Elevate Your mAb Aggregate Analysis - High-resolution SEC with the Agilent 1290 Infinity II Bio LC System

Importance of the Topic

Monoclonal antibodies (mAbs) are central to modern biopharmaceuticals but present significant heterogeneity challenges. Aggregation can impact therapeutic efficacy and safety, making precise aggregate analysis a critical quality attribute in drug development and manufacturing. High-resolution size exclusion chromatography (SEC) is the preferred technique to monitor protein purity and determine molecular weight distributions, enabling robust quality control.

Objectives and Study Overview

This application note evaluates the performance of the Agilent 1290 Infinity II Bio LC System coupled with an AdvanceBio SEC column and ultralow dispersion capillaries in resolving protein aggregates. Key aims include comparing capillaries of various inner diameters, separating a five-protein standard and two mAbs, and integrating molecular weight determination in a single workflow using Agilent OpenLab GPC/SEC software.

Methodology and Instrumentation Used

Samples and Conditions:

• Protein mix for calibration: thyroglobulin, γ-globulin, ovalbumin, myoglobin, angiotensin II.
• Therapeutic mAbs: trastuzumab (Herceptin) and NISTmAb (IgG1κ).
• Stress protocol for NISTmAb: pH cycling between 6.0, 1.0, 10.0, and back to 6.0, followed by incubation at 60 °C for 60 minutes.

Instrument Configuration:

• Agilent 1290 Infinity II Bio High-Speed Pump and Ultra Low Dispersion kit (capillaries 0.07, 0.12, 0.17 mm).
• Agilent 1290 Infinity II Bio Multisampler with sample thermostat (4 °C).
• Agilent 1290 Infinity II Multicolumn Thermostat at 30 °C.
• Agilent 1290 Infinity II Variable Wavelength Detector, micro flow cell, 280 nm.
• AdvanceBio SEC column, 200 Å, 4.6 × 300 mm, 1.9 µm.
• Mobile phase: PBS pH 7.4, 0.35 mL/min, isocratic.
• Software: Agilent OpenLab 2.5 and GPC/SEC add-on 1.2.

Main Results and Discussion

Five-protein standard separation using 0.07 mm capillaries achieved baseline separation of early eluting dimers. A fourth-order polynomial calibration curve allowed precise molecular weight assignments. Trastuzumab monomer and dimer eluted at 6.489 min and 5.673 min with assigned masses of ~141 566 Da and ~321 609 Da.

Comparison of capillary diameters revealed that 0.07 mm tubing provided the sharpest peaks and highest resolution (USP 0.94 for key peaks), while larger diameters progressively degraded performance and increased peak width.

Analysis of native NISTmAb achieved resolution of 3.11 between monomer and dimer, with retention time and area RSDs below 0.3 % across all capillary sets. Under stress conditions, higher order aggregates and trimers were resolved (resolution 3.33), demonstrating the method’s sensitivity for complex mixtures.

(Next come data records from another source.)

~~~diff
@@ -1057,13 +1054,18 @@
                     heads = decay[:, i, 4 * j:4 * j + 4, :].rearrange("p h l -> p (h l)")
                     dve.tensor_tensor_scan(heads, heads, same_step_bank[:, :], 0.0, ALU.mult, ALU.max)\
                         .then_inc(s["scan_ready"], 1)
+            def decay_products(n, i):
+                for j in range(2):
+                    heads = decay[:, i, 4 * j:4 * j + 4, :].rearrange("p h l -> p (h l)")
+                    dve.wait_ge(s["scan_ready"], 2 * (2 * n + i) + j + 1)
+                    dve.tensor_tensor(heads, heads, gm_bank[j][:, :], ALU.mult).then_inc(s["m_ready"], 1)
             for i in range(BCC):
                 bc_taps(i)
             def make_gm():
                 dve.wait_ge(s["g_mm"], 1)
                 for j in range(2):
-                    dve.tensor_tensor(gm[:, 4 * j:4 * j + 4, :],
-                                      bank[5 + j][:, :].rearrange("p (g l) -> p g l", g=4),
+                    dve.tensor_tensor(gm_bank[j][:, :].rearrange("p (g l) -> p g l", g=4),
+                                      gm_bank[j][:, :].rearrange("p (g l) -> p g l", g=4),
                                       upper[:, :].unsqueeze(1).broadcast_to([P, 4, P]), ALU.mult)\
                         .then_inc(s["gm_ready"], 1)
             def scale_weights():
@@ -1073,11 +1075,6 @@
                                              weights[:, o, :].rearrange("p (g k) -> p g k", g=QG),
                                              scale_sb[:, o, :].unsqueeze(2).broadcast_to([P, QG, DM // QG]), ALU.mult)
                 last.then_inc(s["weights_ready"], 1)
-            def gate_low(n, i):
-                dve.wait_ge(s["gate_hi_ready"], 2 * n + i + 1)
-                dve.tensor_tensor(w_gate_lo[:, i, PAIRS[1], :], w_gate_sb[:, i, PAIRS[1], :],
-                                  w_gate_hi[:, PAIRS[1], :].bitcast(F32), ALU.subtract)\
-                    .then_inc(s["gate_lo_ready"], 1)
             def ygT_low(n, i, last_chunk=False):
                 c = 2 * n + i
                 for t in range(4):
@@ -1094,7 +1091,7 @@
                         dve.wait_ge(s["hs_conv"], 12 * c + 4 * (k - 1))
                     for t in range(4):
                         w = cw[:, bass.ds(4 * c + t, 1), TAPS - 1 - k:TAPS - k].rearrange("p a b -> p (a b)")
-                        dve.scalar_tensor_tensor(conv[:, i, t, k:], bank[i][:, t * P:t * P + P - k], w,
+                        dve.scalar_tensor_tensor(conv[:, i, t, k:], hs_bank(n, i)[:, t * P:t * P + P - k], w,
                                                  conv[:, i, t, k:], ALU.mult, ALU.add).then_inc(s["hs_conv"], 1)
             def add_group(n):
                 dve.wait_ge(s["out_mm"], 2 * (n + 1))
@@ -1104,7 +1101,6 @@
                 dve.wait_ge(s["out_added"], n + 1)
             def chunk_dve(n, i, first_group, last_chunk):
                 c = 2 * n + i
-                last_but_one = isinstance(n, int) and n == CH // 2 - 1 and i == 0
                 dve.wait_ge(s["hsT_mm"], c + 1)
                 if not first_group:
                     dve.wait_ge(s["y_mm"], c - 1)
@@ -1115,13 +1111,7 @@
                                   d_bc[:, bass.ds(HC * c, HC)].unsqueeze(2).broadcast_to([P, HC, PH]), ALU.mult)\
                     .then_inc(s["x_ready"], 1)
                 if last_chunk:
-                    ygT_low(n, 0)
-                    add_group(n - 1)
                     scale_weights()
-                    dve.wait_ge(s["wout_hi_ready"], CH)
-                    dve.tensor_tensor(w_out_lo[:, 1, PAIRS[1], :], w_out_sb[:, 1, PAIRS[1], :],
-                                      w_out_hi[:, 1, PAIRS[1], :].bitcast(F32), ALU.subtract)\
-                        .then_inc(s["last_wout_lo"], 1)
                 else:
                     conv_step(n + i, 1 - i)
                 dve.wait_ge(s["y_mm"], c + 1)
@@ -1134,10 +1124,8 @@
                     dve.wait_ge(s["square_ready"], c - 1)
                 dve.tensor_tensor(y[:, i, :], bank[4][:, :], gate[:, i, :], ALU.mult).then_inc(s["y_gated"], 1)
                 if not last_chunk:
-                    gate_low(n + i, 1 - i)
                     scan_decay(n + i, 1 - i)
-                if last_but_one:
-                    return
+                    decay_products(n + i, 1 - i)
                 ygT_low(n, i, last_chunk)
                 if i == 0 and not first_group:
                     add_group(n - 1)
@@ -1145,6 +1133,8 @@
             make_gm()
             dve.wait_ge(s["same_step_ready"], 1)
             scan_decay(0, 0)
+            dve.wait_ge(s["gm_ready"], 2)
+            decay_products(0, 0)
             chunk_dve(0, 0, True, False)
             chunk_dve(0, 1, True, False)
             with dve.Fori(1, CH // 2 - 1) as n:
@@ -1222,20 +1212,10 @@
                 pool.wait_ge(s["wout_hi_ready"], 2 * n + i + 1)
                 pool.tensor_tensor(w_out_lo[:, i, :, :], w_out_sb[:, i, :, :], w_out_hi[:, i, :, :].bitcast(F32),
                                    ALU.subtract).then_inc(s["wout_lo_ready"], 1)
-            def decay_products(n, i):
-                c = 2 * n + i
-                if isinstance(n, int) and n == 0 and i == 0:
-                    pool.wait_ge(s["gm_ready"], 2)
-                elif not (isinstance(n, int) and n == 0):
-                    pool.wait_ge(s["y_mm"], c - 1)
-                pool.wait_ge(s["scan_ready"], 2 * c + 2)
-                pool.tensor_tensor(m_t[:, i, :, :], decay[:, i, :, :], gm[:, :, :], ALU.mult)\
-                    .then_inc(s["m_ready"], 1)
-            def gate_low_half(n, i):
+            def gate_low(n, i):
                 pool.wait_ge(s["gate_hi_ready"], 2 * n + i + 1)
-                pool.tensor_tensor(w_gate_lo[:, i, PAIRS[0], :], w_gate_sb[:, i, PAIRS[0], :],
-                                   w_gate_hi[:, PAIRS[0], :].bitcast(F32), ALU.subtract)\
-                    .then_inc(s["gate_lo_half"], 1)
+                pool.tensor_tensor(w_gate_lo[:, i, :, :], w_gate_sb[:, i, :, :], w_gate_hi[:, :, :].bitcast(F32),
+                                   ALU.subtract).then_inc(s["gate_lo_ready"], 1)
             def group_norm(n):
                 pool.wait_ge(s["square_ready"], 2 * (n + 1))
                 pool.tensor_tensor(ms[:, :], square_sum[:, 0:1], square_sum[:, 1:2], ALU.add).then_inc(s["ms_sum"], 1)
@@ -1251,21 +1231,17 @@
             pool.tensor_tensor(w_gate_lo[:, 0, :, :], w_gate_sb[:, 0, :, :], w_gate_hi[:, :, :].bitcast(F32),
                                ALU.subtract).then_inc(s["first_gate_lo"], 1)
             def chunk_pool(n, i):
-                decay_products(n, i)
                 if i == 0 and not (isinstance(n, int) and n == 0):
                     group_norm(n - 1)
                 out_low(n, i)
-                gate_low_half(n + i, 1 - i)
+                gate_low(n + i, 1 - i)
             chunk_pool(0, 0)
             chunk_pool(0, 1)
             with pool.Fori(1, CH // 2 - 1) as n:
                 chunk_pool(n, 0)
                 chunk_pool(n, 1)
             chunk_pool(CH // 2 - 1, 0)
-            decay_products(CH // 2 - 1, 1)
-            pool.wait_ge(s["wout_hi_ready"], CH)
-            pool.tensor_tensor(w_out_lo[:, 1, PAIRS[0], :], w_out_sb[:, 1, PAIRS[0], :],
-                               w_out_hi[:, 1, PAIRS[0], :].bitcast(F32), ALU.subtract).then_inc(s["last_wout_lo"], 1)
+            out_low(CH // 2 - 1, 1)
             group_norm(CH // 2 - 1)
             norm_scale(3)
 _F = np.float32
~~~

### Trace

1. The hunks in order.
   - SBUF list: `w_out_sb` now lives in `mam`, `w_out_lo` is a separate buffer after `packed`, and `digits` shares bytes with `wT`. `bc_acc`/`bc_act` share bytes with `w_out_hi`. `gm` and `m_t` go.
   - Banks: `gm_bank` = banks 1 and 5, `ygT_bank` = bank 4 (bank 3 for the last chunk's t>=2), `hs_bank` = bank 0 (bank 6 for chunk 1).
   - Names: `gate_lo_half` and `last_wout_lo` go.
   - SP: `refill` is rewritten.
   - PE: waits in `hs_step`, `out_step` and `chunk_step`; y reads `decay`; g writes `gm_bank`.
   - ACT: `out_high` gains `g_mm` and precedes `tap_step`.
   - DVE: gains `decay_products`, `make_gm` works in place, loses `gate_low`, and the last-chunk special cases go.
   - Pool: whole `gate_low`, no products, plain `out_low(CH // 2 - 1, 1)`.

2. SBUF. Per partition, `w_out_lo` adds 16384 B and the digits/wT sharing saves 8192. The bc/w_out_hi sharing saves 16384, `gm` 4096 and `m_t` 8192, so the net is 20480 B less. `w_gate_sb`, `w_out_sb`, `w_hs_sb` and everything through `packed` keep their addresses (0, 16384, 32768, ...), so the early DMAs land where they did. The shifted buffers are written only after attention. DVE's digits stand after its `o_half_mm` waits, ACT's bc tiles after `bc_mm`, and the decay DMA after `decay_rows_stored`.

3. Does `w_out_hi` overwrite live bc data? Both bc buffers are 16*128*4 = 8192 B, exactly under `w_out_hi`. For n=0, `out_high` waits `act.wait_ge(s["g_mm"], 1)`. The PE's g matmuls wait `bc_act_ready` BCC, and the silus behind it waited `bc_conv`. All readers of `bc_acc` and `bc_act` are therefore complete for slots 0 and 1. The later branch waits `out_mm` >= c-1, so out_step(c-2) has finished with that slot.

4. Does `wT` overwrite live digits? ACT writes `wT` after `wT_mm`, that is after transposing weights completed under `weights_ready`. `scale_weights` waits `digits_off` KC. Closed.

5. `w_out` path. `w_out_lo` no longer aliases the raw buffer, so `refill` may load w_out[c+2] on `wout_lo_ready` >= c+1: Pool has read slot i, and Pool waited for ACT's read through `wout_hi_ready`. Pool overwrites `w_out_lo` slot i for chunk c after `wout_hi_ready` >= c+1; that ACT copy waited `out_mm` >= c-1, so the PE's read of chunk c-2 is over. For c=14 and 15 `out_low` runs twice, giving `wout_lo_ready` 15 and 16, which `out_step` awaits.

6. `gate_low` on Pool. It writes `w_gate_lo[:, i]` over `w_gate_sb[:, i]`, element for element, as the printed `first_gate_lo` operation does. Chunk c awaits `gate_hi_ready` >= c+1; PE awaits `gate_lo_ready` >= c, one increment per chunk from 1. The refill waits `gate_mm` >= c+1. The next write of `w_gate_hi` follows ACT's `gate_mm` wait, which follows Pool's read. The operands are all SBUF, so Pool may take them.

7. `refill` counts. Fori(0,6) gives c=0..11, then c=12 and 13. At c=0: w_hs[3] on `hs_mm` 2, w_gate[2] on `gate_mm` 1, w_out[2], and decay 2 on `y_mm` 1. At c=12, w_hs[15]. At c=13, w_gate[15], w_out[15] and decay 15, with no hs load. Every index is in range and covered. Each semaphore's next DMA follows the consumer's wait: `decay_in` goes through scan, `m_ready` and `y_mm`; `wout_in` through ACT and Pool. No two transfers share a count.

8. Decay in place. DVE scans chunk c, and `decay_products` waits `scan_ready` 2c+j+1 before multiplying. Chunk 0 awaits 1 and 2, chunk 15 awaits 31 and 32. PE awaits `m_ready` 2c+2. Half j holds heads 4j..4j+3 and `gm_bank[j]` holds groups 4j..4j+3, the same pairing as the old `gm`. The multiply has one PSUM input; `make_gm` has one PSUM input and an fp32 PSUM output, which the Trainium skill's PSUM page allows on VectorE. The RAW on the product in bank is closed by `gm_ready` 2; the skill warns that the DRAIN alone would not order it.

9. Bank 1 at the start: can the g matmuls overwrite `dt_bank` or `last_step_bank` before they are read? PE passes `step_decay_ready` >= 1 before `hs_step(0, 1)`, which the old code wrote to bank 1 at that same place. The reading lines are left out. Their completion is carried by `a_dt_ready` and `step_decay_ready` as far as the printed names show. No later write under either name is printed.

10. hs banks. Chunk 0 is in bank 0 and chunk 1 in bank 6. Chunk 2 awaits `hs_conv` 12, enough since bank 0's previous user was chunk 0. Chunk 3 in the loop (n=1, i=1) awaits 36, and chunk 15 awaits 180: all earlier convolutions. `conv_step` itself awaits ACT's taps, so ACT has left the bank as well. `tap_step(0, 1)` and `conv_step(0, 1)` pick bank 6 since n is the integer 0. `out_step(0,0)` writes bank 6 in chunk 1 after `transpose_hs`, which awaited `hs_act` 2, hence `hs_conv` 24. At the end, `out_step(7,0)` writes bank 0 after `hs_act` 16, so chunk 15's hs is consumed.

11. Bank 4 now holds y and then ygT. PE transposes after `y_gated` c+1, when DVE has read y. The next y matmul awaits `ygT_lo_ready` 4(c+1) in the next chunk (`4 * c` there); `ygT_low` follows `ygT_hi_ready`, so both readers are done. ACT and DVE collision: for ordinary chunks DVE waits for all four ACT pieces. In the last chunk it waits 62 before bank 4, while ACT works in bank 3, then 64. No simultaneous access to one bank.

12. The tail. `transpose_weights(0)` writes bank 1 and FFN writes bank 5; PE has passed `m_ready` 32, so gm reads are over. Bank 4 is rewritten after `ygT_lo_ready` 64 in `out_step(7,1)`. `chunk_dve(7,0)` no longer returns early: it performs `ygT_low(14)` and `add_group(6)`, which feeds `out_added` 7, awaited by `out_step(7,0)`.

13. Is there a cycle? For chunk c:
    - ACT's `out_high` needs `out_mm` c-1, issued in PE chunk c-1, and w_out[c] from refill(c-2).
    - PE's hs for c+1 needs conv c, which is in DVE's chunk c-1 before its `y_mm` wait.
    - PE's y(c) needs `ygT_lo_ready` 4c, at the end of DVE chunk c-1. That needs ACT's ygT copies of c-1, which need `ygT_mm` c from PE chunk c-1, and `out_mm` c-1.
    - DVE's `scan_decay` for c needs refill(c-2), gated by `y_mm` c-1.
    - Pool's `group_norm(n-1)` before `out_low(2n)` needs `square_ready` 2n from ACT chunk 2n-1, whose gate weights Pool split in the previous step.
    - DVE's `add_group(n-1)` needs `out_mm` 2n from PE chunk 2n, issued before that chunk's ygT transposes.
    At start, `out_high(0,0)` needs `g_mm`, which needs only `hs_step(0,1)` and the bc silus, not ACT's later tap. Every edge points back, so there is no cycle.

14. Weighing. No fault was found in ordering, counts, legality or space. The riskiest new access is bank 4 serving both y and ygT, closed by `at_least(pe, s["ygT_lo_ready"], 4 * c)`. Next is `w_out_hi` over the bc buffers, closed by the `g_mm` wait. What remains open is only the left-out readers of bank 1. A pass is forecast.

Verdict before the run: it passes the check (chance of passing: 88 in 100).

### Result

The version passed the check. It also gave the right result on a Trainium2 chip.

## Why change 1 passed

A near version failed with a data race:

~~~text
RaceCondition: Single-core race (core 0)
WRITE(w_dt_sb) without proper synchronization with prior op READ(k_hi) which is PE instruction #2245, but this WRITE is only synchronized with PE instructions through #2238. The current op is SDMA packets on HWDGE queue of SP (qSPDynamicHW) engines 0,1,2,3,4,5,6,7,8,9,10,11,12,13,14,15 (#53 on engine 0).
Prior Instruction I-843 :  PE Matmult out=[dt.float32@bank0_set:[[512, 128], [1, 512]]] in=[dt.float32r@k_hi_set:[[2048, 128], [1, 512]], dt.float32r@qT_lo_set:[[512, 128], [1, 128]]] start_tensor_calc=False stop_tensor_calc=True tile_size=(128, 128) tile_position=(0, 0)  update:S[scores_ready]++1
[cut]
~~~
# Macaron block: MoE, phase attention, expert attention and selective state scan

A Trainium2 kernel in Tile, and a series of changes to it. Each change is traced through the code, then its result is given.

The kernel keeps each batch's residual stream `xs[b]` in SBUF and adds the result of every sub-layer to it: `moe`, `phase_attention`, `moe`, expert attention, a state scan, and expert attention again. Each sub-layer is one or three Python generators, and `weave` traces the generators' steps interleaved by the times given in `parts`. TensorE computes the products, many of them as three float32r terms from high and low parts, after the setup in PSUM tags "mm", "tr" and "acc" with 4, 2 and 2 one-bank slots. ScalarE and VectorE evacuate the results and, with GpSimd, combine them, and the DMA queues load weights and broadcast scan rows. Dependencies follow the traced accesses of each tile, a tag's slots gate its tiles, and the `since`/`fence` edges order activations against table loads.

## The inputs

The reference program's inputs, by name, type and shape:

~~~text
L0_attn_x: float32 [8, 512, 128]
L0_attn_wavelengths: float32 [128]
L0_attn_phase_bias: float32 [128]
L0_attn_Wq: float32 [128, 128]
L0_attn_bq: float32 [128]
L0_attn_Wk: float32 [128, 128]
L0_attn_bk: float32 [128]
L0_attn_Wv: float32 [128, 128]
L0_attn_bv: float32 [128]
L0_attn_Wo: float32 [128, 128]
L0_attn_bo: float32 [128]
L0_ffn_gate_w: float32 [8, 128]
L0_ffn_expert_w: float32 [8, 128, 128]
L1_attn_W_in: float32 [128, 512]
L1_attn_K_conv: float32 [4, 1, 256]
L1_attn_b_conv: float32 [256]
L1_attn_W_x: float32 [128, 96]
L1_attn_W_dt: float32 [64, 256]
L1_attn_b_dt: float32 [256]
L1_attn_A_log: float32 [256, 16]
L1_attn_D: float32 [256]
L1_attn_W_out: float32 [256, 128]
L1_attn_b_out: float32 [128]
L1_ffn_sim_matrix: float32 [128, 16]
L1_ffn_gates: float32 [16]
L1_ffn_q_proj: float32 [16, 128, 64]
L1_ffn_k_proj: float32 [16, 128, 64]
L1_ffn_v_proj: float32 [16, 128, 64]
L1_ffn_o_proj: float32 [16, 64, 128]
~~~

Benefits and Practical Applications of the Method

• Enhanced detection of low-level aggregates and higher molecular weight species for robust quality control.
• Reduced maintenance costs due to biocompatible UHPLC design tolerating high-salt buffers.
• Integration of separation and molecular weight determination in one software platform streamlines workflows.

Future Trends and Opportunities

• Development of even lower-dispersion fluidic paths and next-generation sub-2 µm columns.
• Coupling high-resolution SEC with mass spectrometry for advanced structural characterization.
• Automation of stress studies and real-time data analytics using machine learning.
• Expansion toward microflow and nanoparticle aggregate analysis in biosimilar and novel biologic development.

Conclusion

The Agilent 1290 Infinity II Bio LC System with AdvanceBio SEC and ultralow dispersion capillaries delivers superior aggregate separation and accurate molecular weight determination in a single step. Its biocompatible design and low dead volume provide high resolution, reproducibility, and reduced operating costs, positioning it as a valuable tool for biopharmaceutical QC and research.

Reference

• Quantitation of mAb and ADC Aggregation Using SEC and an Aqueous Mobile Phase. Agilent Technologies application note, publication number 5991-6303EN, 2016.